Andrés Reynaldo – Yo me fui
Digámosle de una manera operativa el Síndrome de Yo Me Quedo. (Invito al culto lector a encontrar una prestigiosa denominación clásica.) Se observa, en mayor o menor medida, en funcionarios, intelectuales, bailarines y hasta reguetoneros y clérigos cubanos que descalifican toda crítica exterior amparados en un principio de localidad: ellos se quedaron y nosotros nos fuimos.
El más reciente caso es el viceministro de Cultura, Fernando Rojas. A Rojas le han caído arriba en las redes después de que se conocieran unas fotos de su hija en viaje por EEUU. ¿Alcanza para tanto el sueldo de viceministro? ¿Se costeó el viaje con dinero ganado en el spa de su esposa? Son preguntas válidas para unos dirigentes que, lejos de rendir cuentas al ciudadano, le han impuesto 60 años de miseria.
En su primera línea de defensa, Rojas acusó de estalinista a uno de los críticos. Sin duda, algo inédito en el arsenal de insultos del oficialismo. Como ya se ha comentado, esta gente terminará lanzando sobre sus detractores el nefasto calificativo de castrista. De hecho, no sabemos el impacto que semejante acusación pueda acarrearle a Rojas, considerada la admiración por Stalin en la cúpula de la dictadura.
Todos recuerdan la canción de Pablito Milanés. Estábamos en 1980, el año del éxodo del Mariel.
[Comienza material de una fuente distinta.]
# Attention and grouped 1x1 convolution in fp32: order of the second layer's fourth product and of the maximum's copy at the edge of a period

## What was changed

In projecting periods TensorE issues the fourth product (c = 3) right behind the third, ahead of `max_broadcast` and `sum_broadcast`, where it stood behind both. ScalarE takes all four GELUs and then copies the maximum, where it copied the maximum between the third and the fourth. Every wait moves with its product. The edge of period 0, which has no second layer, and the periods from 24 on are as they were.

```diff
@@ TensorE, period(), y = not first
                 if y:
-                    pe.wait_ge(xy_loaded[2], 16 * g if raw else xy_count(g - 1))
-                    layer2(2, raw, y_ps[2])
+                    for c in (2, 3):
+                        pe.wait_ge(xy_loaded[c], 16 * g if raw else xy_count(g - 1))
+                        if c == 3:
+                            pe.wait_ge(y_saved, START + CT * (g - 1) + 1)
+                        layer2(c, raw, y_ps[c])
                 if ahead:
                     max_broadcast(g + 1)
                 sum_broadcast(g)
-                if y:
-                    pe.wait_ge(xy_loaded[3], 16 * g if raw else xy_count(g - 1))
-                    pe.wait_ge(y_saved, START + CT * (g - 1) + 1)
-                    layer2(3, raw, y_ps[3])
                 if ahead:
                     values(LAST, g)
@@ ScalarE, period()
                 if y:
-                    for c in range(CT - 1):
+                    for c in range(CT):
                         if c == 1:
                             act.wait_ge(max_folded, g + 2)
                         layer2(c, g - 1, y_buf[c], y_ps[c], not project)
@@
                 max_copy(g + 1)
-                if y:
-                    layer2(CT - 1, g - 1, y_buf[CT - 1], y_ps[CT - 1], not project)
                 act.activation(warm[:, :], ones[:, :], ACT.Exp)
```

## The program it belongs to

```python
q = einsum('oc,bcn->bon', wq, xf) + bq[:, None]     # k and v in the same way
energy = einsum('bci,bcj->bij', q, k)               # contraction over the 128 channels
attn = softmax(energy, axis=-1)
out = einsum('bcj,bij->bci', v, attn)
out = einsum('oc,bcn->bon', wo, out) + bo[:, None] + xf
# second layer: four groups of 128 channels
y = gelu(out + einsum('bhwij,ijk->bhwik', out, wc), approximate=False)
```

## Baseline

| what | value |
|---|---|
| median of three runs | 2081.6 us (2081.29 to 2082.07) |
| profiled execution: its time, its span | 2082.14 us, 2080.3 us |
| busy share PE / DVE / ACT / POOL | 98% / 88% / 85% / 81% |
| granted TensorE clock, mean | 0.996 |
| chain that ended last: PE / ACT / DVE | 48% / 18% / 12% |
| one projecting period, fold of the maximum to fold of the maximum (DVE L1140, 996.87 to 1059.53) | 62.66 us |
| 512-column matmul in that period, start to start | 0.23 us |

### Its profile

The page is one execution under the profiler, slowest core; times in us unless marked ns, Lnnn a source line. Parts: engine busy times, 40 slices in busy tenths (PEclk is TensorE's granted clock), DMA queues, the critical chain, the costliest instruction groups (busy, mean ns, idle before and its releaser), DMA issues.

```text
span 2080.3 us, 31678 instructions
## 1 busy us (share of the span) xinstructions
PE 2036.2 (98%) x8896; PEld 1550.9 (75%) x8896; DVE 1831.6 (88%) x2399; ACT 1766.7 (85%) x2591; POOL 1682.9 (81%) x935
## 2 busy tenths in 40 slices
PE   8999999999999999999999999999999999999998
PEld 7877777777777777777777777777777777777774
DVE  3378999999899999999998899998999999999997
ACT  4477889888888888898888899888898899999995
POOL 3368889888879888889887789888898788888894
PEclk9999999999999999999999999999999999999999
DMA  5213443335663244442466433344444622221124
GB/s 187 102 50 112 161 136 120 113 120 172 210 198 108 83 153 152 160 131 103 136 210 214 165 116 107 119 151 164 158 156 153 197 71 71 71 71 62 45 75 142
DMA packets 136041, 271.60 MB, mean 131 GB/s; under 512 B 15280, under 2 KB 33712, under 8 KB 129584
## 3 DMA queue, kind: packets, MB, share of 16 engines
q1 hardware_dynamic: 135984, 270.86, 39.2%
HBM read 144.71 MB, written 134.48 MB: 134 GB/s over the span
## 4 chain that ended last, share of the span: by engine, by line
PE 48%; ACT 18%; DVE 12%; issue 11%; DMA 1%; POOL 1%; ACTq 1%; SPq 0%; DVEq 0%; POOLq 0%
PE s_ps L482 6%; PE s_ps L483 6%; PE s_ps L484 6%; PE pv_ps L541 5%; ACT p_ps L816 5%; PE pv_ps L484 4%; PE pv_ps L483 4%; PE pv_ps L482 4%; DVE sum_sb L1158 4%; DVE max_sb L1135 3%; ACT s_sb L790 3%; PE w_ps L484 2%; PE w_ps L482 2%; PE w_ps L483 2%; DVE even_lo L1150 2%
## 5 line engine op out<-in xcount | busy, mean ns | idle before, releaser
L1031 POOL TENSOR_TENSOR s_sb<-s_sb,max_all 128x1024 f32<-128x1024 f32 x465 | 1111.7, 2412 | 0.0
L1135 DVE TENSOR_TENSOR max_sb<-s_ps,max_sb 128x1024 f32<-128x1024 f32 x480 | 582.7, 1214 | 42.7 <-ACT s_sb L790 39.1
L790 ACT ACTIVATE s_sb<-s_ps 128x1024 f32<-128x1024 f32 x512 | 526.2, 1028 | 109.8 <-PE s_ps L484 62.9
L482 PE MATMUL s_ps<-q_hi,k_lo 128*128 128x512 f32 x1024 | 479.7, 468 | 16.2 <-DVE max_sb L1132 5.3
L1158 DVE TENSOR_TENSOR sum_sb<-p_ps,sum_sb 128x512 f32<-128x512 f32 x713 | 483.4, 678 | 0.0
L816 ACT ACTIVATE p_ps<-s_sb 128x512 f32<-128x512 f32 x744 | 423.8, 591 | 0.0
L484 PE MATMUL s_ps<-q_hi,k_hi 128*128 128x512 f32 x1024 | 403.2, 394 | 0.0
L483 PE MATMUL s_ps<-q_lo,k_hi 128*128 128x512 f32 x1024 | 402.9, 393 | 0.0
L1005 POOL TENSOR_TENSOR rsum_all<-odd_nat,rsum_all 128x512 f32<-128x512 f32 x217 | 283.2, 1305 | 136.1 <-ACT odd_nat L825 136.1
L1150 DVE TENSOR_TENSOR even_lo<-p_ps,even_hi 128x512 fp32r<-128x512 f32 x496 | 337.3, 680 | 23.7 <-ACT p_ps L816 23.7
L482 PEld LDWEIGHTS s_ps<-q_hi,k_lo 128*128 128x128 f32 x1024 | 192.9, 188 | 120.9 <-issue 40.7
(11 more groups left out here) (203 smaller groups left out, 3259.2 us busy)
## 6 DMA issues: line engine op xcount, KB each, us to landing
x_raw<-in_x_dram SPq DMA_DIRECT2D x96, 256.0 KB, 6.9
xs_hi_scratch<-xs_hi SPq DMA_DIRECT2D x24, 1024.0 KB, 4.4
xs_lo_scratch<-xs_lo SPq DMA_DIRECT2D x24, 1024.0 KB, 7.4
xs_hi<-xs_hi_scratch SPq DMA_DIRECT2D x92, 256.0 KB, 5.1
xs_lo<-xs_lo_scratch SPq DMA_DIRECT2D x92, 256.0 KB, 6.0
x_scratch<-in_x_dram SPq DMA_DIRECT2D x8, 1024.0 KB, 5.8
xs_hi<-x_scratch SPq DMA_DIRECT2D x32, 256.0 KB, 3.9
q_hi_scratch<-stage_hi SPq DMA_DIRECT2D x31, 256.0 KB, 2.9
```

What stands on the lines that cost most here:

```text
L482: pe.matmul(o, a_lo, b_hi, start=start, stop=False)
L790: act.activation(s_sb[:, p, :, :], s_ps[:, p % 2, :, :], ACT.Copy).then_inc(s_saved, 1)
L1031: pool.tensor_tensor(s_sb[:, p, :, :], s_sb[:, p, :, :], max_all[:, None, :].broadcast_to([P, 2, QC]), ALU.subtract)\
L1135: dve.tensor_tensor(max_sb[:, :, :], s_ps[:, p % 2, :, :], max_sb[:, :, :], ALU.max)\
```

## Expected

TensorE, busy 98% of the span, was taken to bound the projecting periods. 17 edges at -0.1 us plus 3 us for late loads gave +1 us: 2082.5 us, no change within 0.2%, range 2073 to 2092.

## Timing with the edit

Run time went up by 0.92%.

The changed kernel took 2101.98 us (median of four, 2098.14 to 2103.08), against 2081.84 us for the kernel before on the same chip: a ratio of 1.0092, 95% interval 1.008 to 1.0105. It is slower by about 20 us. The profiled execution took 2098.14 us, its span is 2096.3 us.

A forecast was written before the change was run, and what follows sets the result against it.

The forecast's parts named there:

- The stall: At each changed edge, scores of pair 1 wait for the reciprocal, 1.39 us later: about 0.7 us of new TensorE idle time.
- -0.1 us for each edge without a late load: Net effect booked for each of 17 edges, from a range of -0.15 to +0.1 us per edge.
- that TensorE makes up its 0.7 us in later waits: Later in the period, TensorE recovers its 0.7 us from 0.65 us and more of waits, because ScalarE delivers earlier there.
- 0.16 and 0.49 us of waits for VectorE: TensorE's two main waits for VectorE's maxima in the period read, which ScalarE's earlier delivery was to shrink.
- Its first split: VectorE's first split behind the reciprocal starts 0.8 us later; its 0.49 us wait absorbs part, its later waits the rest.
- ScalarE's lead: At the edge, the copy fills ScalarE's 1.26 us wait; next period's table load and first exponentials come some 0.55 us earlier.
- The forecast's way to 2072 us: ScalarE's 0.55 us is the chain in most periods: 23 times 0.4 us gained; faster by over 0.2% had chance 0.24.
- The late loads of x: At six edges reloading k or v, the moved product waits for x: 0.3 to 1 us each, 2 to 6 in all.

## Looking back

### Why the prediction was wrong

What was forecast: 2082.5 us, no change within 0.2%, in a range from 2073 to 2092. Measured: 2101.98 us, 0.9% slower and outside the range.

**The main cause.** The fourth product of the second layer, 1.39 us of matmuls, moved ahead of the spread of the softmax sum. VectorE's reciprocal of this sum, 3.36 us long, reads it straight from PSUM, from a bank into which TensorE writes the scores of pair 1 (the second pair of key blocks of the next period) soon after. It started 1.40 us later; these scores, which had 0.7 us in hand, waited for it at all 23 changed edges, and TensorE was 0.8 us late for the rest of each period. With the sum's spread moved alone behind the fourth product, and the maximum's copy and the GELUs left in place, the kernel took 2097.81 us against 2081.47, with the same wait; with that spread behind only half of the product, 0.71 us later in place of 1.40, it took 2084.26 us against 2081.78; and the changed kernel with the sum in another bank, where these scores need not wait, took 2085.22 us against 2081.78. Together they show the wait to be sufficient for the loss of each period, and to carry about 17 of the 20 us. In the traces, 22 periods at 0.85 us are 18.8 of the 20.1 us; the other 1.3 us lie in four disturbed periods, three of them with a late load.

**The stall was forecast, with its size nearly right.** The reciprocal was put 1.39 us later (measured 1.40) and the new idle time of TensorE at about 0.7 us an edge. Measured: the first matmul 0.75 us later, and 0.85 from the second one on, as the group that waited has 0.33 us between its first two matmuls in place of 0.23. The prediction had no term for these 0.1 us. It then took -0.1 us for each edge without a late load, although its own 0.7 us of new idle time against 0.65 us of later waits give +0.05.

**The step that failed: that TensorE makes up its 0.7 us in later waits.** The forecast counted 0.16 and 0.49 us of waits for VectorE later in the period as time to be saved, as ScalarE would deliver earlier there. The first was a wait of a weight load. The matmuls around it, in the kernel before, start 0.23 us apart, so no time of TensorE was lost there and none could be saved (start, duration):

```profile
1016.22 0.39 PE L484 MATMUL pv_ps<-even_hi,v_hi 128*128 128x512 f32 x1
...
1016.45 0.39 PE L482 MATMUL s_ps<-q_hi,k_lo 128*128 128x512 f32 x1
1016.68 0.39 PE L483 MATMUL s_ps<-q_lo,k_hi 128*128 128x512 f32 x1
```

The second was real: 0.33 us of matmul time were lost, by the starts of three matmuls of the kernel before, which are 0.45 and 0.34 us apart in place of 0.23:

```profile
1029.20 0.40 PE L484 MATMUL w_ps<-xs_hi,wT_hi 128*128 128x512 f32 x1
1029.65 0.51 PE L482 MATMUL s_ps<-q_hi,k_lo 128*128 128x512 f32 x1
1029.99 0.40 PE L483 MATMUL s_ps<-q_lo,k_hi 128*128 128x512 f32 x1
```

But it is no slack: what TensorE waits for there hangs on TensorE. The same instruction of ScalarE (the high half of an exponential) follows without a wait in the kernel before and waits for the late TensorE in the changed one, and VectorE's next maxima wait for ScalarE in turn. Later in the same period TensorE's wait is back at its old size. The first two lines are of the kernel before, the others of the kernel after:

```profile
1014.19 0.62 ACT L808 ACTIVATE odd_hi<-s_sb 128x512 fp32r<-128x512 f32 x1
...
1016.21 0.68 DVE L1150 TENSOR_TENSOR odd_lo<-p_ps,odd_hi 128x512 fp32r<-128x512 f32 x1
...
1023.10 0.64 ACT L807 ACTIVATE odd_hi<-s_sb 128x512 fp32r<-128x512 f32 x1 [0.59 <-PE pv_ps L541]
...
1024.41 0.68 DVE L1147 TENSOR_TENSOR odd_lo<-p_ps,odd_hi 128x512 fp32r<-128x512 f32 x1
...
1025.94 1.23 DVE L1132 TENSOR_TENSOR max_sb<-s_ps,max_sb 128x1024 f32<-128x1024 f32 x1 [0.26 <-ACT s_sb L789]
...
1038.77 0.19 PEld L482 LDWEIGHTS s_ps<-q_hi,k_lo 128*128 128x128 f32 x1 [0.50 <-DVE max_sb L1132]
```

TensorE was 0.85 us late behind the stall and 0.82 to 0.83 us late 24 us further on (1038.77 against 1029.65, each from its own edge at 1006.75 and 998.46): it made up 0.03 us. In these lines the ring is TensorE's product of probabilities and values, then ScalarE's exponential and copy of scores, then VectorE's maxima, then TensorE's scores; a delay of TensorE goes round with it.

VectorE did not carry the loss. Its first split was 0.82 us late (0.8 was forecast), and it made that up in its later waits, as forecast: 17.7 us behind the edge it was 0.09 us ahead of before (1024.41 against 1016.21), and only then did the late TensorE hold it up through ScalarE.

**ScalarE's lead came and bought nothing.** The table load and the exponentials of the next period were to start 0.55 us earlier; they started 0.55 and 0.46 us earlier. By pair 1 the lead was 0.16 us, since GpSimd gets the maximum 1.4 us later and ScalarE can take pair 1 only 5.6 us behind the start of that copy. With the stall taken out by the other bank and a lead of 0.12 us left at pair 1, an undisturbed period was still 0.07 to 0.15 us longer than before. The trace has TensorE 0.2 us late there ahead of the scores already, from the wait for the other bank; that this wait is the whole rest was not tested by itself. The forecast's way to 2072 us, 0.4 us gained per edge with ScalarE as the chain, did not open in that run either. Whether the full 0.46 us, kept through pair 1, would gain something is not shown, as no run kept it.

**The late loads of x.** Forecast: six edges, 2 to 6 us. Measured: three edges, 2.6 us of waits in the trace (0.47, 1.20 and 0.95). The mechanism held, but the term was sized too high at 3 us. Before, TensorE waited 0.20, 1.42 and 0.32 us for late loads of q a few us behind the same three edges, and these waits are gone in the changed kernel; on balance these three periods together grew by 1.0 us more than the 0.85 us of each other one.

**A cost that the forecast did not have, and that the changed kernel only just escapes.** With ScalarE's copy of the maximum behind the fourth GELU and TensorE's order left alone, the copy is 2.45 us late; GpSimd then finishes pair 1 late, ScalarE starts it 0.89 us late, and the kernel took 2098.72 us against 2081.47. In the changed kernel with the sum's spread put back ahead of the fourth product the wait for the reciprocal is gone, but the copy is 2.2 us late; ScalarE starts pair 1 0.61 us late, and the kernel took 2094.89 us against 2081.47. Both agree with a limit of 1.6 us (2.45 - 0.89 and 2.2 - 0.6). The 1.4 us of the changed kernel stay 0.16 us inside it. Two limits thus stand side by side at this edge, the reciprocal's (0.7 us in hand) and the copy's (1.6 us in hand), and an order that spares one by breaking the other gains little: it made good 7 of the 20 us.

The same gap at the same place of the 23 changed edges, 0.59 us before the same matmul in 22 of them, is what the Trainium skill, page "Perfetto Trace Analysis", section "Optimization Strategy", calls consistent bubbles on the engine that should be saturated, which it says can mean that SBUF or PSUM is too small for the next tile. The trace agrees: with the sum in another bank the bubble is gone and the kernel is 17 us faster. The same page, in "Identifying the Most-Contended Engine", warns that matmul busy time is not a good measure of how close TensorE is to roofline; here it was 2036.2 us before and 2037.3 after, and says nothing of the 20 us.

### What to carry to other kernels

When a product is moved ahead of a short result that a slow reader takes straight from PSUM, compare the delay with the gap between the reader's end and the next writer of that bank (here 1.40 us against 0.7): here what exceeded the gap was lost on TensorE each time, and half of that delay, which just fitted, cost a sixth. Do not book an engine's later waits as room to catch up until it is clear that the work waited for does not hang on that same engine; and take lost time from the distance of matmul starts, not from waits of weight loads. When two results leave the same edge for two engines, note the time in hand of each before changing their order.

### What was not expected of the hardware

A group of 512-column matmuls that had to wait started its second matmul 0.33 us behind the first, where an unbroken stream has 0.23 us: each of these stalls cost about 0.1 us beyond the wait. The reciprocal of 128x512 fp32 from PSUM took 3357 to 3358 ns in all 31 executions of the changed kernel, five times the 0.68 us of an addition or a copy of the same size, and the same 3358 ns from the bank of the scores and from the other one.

Más de 125.000 marielitos cruzamos el Estrecho de la Florida. Millones se quedaron con la ilusión de subirse a un bote. Fidel mostraba, otra vez, su peor rostro. Golpizas en plena calle, humillaciones, detenciones, familias divididas, homosexuales desterrados a la fuerza, el desatado poder de las turbas. Pero Pablito cantaba «Yo me quedo».
Por esas fechas, Silvio Rodríguez compuso «Pequeña serenata diurna«. Otro de sus hitos: letra y música de indudable lirismo al servicio de la opresión. Imagino a Pablito y Silvio saliendo de los mitines de repudio contra el cantautor Mike Pourcel y ponerse a la tarea de lavar los platos sucios del dictador. Pablito: «Ya no quiero hablarte de esas cosas,/ más dignas, más hermosas,/ con esas yo me quedo». Silvio: «Vivo en un país libre,/ cual solamente puede ser libre/ en esta tierra, en este instante/ y soy feliz porque soy gigante».
Quedarse en contra de la dictadura es heroico, si no suicida. Trágico es quedarse al margen. Pero quedarse con la dictadura exige una deliberada supresión de la conciencia. Se comprende entonces la irritación de Rojas y otros beneficiados del castrismo. Sus privilegios, su poder, son proporcionales al grado de responsabilidad en la catástrofe nacional, bien por acción, bien por omisión. Nada más irritante para una conciencia deliberadamente suprimida que exponerla ante sus consecuencias.
Esta supresión de la conciencia afecta a todos aquellos que no se rebelan abiertamente. Sea el cederista capaz de delatar a sus vecinos o el gusano que observa impávido la paliza a las Damas de Blanco. Coincido con Alfredo Triff (Hypermedia Magazine, marzo 2018) en que ese comportamiento social, esa exterioridad espontánea o fingida, bajo coacción o por consenso, es el combustible que mantiene viva a la dictadura.
Para escritores y artistas, los términos de este sórdido contrato social se hacen más evidentes. Al creador rebelde: persecución, ostracismo, cárcel, exilio. Su renuencia a suprimir su conciencia es un escándalo que exige un permanente tratamiento policial.
Al creador oficialista, ya sabemos. Se le promueve adentro y afuera. Se le convoca para apoyar fusilamientos y condenar el embargo. Se le da una jabita para paliar la escasez. Como Pablito entonces y Silvio todavía, es el fiel propagandista de la conciencia suprimida.
Una coyuntural ficción de la dictadura es el espacio concedido al creador que se autodefine como independiente, heterodoxo, apolítico. Pintores, novelistas, músicos que salen, entran y avanzan, desde una pretendida neutralidad, la versión castrista de la reconciliación nacional, los sufrimientos del pueblo debidos a la política norteamericana y una sola cultura sin reflexión sobre el pasado ni condena del presente.
Hay quien dice que a este creador se le permite jugar con la cadena pero no con el mono. Ahí discrepo: en Cuba solo se puede jugar con la cadena bajo la estricta dirección del mono. La conciencia suprimida también necesita una máscara.
Aquel que se va, aquellos que de verdad nos fuimos, rompimos ese contrato. No es que un inverso principio de localidad nos otorgue una autoridad moral. Simplemente nos permite llamar a las cosas por su nombre. Sin violentar nuestra conciencia. Sí, tiene que ser muy irritante.